Growth, employment, inflation key poll issues, says Sinha

March 30, 2014 07:28 pm | Updated May 19, 2016 12:39 pm IST - New Delhi

If voted to power, the Bharatiya Janata Party will immediately release greater quantities from the food buffer stocks to reduce inflation, former Finance Minister Yashwant Sinha said on Sunday.

To spur economic growth, the BJP would reduce government expenditure to create room for the Reserve Bank to drop interest rates, thereby enabling the corporate sector to borrow and invest more. Even a cut of 0.25 per cent in the interest rates can have a dramatic impact on the investment climate, he said addressing a press conference here.

“Issues such as the Ram temple at Ayodhya are questions of emotions, but the real people’s issues in this election are economic growth, jobs and inflation,” he said. “All voters are angry because of inflation and the first-time voters are especially angry because of lack of employment opportunities,” Mr. Sinha said.

The cause for high inflation during the UPA’s tenure, explained Mr. Sinha, is its massive spending agenda, including the Mahatma Gandhi National Rural Employment Guarantee Scheme (MGNREGS), the farm loan waivers, the Sixth Pay Commission award and the entitlements-based schemes. “This loose fiscal policy has put the onus for controlling inflation on the Reserve Bank for which it is forced to keep interest rates high, he said.

Replying to a question, he said, “I won’t say that the BJP will repeal the Food Security and the Land Acquisition laws, but we will implement them in a way that there will be no hardships on the budget.”

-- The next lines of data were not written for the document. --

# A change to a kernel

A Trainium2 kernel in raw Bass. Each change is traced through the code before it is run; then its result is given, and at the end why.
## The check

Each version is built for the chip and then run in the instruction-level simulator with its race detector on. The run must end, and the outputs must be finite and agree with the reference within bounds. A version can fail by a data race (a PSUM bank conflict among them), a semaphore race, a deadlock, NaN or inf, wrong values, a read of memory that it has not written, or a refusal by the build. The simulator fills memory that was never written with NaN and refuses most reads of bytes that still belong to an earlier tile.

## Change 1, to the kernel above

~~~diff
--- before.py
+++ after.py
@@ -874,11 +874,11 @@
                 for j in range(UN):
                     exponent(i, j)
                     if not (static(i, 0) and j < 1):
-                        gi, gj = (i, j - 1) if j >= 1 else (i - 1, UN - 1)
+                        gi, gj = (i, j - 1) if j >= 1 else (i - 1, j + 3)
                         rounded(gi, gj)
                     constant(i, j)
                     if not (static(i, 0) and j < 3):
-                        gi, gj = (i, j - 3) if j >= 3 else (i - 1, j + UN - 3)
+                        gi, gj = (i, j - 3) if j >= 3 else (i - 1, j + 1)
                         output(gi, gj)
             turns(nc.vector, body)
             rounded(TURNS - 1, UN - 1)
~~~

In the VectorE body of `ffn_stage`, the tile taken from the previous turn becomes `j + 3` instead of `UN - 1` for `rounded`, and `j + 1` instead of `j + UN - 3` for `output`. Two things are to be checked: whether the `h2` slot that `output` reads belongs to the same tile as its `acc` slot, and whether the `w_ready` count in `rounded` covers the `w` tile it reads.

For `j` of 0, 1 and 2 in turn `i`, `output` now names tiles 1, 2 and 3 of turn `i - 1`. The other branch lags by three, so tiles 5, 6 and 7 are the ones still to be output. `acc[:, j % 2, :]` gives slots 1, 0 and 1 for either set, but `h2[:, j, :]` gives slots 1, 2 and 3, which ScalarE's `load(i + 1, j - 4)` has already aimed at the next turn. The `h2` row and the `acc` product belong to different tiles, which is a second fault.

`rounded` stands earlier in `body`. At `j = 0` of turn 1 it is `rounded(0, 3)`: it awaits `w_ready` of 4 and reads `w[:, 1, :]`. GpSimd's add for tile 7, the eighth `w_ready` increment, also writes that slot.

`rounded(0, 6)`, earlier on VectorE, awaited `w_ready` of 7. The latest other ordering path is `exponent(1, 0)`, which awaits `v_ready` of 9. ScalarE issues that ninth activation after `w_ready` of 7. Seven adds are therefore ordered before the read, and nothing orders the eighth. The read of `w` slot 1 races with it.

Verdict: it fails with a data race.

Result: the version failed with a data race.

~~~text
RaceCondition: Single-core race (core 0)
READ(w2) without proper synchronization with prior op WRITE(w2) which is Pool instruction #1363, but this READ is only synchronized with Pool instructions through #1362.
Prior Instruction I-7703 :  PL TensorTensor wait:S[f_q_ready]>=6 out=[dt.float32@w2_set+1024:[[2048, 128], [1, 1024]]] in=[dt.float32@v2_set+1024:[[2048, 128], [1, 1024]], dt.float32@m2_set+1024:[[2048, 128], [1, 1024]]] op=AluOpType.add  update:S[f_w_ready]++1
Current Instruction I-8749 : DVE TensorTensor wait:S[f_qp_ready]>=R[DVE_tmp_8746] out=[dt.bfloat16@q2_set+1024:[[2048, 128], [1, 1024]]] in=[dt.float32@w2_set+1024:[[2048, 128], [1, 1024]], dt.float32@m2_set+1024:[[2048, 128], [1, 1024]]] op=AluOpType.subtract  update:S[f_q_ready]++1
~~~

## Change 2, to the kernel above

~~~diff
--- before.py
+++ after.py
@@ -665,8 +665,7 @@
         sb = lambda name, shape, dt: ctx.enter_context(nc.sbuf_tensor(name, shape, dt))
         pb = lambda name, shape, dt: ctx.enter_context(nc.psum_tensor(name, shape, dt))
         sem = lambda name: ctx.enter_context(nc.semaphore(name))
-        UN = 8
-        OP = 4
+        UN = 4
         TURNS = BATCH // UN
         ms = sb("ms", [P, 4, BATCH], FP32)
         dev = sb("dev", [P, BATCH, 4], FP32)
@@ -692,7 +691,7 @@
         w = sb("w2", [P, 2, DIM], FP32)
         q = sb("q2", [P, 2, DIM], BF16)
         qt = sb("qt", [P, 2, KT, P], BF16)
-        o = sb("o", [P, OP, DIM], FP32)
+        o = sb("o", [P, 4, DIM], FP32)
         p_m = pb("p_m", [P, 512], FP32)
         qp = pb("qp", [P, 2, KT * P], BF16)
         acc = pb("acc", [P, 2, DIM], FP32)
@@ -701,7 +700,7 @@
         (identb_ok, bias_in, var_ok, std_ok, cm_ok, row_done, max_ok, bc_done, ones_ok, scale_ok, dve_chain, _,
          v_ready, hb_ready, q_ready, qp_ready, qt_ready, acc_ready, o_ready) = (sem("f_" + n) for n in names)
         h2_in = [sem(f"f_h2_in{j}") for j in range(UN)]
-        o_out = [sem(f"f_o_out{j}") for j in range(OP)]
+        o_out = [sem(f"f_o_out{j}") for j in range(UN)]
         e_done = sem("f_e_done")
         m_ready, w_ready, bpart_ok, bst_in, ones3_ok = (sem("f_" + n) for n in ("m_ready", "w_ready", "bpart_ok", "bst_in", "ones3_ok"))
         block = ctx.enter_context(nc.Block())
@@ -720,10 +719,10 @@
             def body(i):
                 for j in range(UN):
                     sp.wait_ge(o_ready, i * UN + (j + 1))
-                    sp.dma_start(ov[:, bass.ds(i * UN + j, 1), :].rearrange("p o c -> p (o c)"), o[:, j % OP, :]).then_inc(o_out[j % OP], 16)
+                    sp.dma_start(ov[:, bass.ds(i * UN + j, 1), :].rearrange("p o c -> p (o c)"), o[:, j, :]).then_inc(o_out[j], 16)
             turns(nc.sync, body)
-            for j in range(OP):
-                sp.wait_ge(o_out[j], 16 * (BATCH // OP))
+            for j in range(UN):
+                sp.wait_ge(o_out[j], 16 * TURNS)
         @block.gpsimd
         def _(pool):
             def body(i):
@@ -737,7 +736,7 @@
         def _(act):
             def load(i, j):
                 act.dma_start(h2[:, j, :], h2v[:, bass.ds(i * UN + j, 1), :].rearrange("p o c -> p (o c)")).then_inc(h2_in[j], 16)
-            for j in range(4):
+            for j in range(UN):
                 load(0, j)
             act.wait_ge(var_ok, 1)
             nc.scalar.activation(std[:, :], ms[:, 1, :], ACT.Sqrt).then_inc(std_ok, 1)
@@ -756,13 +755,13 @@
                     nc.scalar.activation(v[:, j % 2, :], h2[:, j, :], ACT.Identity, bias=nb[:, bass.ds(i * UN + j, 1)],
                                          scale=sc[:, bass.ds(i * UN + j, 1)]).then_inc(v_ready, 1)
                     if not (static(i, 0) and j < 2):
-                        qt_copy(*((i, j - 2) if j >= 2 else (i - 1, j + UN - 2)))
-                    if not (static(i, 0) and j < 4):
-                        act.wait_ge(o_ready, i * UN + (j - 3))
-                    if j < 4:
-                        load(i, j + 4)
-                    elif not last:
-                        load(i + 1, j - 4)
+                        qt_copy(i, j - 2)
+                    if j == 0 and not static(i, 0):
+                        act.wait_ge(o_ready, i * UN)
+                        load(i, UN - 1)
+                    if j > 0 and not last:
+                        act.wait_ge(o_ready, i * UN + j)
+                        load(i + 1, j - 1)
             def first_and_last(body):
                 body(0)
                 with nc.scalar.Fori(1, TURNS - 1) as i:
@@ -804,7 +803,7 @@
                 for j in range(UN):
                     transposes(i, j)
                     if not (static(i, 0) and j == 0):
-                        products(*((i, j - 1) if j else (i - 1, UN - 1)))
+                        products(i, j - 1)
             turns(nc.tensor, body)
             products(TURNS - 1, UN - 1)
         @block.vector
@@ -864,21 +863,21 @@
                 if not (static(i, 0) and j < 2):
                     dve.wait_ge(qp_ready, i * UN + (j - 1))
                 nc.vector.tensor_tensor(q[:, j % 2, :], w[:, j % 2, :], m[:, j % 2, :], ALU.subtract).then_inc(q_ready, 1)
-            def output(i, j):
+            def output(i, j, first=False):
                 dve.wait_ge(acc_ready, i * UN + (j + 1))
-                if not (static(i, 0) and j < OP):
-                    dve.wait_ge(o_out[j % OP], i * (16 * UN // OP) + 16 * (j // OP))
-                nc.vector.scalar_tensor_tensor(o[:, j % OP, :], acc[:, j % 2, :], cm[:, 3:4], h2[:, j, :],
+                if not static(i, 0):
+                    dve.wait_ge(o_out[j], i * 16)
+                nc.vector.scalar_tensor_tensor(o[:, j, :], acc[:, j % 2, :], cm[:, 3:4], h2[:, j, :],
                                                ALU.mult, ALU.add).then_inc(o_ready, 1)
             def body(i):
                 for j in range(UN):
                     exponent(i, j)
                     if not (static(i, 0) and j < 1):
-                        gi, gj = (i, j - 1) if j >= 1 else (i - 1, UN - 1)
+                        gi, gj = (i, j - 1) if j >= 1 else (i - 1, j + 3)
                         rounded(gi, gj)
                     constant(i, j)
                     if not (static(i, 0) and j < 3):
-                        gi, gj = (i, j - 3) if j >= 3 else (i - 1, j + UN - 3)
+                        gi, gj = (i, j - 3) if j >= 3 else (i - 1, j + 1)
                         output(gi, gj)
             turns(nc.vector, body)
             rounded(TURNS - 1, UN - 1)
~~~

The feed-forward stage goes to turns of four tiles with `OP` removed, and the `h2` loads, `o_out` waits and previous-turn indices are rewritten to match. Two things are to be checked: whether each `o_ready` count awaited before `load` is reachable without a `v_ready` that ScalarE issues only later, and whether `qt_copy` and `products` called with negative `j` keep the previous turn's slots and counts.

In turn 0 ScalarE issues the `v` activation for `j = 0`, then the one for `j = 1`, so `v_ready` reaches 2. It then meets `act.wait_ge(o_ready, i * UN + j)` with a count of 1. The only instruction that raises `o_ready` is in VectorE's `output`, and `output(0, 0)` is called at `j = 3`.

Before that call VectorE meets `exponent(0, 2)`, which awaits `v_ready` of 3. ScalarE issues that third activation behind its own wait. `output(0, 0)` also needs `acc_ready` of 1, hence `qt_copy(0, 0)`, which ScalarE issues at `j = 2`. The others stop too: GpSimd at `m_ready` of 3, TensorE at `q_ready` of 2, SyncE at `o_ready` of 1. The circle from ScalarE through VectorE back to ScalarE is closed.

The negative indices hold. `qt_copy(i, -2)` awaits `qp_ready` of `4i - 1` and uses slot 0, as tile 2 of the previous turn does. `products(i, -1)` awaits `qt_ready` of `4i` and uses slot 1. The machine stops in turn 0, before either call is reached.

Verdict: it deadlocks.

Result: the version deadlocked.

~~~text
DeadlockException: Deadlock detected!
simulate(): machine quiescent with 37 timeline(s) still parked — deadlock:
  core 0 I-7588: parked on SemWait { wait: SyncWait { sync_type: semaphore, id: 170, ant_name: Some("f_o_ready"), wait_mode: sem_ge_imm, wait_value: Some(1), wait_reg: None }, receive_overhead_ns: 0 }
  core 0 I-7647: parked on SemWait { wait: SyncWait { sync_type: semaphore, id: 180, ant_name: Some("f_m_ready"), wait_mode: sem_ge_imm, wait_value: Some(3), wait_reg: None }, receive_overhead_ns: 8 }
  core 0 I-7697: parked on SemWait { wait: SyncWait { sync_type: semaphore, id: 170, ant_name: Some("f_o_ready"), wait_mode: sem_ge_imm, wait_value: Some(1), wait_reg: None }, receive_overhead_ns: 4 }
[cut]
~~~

For better-targeted subsidies, the BJP would replace the Aadhaar card that the UPA is giving out to all residents with multipurpose cards given by the National Population Register.

In response to a question on the “Modi model of growth”, Mr. Sinha said the first part of it would be to undo the mistakes of the UPA government. Mr. Sinha refused to say if he was a BJP candidate for the job of the next Finance Minister, but blamed Union Finance Minister P. Chidambaram and Prime Minister Manmohan Singh for slow economic growth.

He said that the stock market celebrated Mr. Chidambaram’s decision to not contest the Lok Sabha elections on March 19 with a 125-point jump. “Mr. Chidambaram will be remembered in history as a sub-5 per cent growth specialist due to his hubris and arrogance,” Mr. Sinha said.

Mr. Sinha pointed out how Dr. Singh had on September 21, 2012, in his address to the nation, said that unless fuel prices were hiked India risked falling into a 1991-type external sector crisis, but he “forgot economics” to give into Congress vice-president Rahul Gandhi’s demand for increasing the number of subsidised LPG cylinders from 9 to 12. “This despite the Rs. 5,000-crore impact of the decision on the fiscal deficit,” said Mr. Sinha.